Марина почувствовала, что у неё от страха начинает сводить живот.
– А что… что там написано? – произнесла она тихо.
– Ничего такого, успокойтесь, – оскалился Велиор, – договор типовой, но обязанности сторон там отражены.
Марина шумно сглотнула, и в этот момент на чек упала красная капля, моментально превратившись в расплывшуюся кляксу.
– Ой… – пискнула Марина, и что есть силы задрала кверху не ко времени потёкший нос.
Улыбка Жерара теперь не выглядела забавной, скорее, издевательской.
– Ну, вот теперь абсолютно все формальности соблюдены, – удовлетворённо сказал Велиор и протянул Марине белоснежный платок.
Марина немедленно приложила его к носу и проскулила:
– Что же мне теперь делать?
Прежде чем ответить, Велиор поднялся с места, обошёл Марину с тыла и, положив руки на плечи, над самым ухом произнёс:
– Живите спокойно, всё будет хорошо, я обещаю.
Какое-то время он молчал, мягко поглаживая Маринины плечи, а потом добавил:
– А вы обещайте мне сходить на курсы.
– Обещаю, – сказала Марина, которой вдруг стало очень и очень спокойно.
7. Внутренняя Венеция
По указанному в визитке адресу Марина прибыла с опозданием в пятнадцать минут. Легко вбежала по ступенькам широкой парадной лестницы, растолкала стеклянные двери и влетела в слабоосвещённое фойе. Дальше путь преградил стол с вохрушкой, телевизором и фикусом. В телевизоре юродствовал нечёсаный Малахов.
– Вы куда? – воспрянув ото сна, пробасила вохрушка.
– Я на курсы, – ответила Марина с интонацией опоздавшей школьницы, за что ей сразу стало стыдно.
– Четвёртый этаж, направо, до конца, – возвращаясь к Малахову, бросила вохрушка, – лифт не работает.
Пока Марина скакала по лестничным пролётам, её обмотал знакомый запах – студенчества и праздности. В голову пришла неожиданная мысль:
"Все институты, по большому счёту, пахнут одинаково, – подумала она, – молодостью. Отличаются лишь оттенки, определяемые специализацией…"
Четвёртый этаж. Длинный, длинный темнющий коридор, в конце которого свет.
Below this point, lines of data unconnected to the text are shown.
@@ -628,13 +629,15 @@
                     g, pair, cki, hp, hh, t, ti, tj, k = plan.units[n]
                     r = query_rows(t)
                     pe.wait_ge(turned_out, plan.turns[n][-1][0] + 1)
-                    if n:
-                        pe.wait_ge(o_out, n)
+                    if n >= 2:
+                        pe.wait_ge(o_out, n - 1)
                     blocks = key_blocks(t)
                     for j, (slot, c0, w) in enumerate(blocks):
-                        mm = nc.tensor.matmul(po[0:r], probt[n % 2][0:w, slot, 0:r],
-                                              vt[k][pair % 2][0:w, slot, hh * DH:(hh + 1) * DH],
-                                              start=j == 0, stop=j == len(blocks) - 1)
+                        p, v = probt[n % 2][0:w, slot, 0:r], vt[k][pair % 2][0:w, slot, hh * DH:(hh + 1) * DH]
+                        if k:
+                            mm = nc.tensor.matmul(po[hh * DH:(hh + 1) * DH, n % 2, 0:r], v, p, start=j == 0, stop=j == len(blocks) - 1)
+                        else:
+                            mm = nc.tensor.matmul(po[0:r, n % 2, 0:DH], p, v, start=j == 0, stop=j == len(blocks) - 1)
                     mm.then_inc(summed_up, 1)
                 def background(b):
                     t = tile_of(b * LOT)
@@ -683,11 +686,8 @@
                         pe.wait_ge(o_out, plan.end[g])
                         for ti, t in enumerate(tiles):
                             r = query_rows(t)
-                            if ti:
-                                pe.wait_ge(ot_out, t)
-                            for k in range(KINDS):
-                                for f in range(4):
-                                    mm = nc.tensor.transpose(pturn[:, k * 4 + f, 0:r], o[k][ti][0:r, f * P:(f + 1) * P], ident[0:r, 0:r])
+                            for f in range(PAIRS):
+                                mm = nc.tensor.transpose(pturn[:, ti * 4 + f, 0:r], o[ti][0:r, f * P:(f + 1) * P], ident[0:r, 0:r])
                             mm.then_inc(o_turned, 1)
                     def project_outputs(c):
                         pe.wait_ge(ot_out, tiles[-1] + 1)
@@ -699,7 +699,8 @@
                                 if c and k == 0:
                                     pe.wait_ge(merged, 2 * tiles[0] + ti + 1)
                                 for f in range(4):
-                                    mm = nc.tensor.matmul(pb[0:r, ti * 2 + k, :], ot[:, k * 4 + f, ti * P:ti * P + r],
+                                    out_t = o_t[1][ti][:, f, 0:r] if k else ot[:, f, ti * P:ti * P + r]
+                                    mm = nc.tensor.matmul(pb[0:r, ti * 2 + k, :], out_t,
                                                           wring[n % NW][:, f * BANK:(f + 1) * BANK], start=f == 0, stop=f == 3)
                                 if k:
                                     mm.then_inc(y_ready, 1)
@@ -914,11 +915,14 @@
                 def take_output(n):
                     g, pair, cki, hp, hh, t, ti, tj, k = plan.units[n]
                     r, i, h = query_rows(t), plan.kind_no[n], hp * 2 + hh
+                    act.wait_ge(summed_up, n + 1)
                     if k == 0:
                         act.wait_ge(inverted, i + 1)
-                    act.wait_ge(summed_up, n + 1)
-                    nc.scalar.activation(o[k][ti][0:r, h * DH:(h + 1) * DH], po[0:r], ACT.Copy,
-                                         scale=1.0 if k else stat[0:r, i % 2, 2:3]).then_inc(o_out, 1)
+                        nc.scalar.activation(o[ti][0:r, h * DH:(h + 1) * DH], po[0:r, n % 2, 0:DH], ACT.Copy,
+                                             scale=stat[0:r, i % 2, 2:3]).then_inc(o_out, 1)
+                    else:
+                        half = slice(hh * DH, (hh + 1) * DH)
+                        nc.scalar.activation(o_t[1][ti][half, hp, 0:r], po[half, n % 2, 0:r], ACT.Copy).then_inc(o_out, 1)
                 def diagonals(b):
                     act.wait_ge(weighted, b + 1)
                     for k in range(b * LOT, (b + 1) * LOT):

Единственная открытая дверь. Марина просунулась внутрь, выставив вперёд папку, словно щит. Извиниться за опоздание ей не дали.
– Вы – Марина? – спросила крупная тётка в диких бусах.
– Я, – ответила Марина.
– Мы вас заждались!
Тётка взяла Марину под локоть и отволокла в конец аудитории, где стояла сделанная из обшитых ватманами "раскладушек" ширма.
– Слава богу, вы пришли, – прошептала тётка, – а то я уже думала, что самой придётся позировать. Раздеться можно здесь, вещи положить вот сюда…
Марина посмотрела на неё поверх очков.
– …вот, деньги сразу возьмите.
В руке у Марины оказался пухлый конверт с улыбающимся Гагариным. Она снова посмотрела на даму, на этот раз сквозь стёкла, но это не помогло.
– Не буду вам мешать, – сказала тётка и ловко вынырнула из-за ширмы.
В створ между ватманами Марине было видно, что в аудитории находится минимум человек двадцать. И у каждого карандаш!
"Бежать, – пронеслось в голове, – бросить всё и бежать!"
Марина дёрнулась к выходу: до неё дошло, как красиво и элегантно её пробросили.
– Вот скотина! – прошипела Марина достаточно громко, чтобы её услышали.
Повисшая тишина за ширмой это подтвердила.
Послушав тишину несколько секунд, Марина неожиданно для себя успокоилась.
"А почему бы и нет, – сказала она себе, – во-первых, я обещала, а во-вторых, надо же хоть раз побыть на другой стороне баррикад. А в третьих…"
Что в третьих, Марина придумать не смогла, и стала раздеваться.
"Вляпалась в историю – не ной…" – приговаривала она про себя.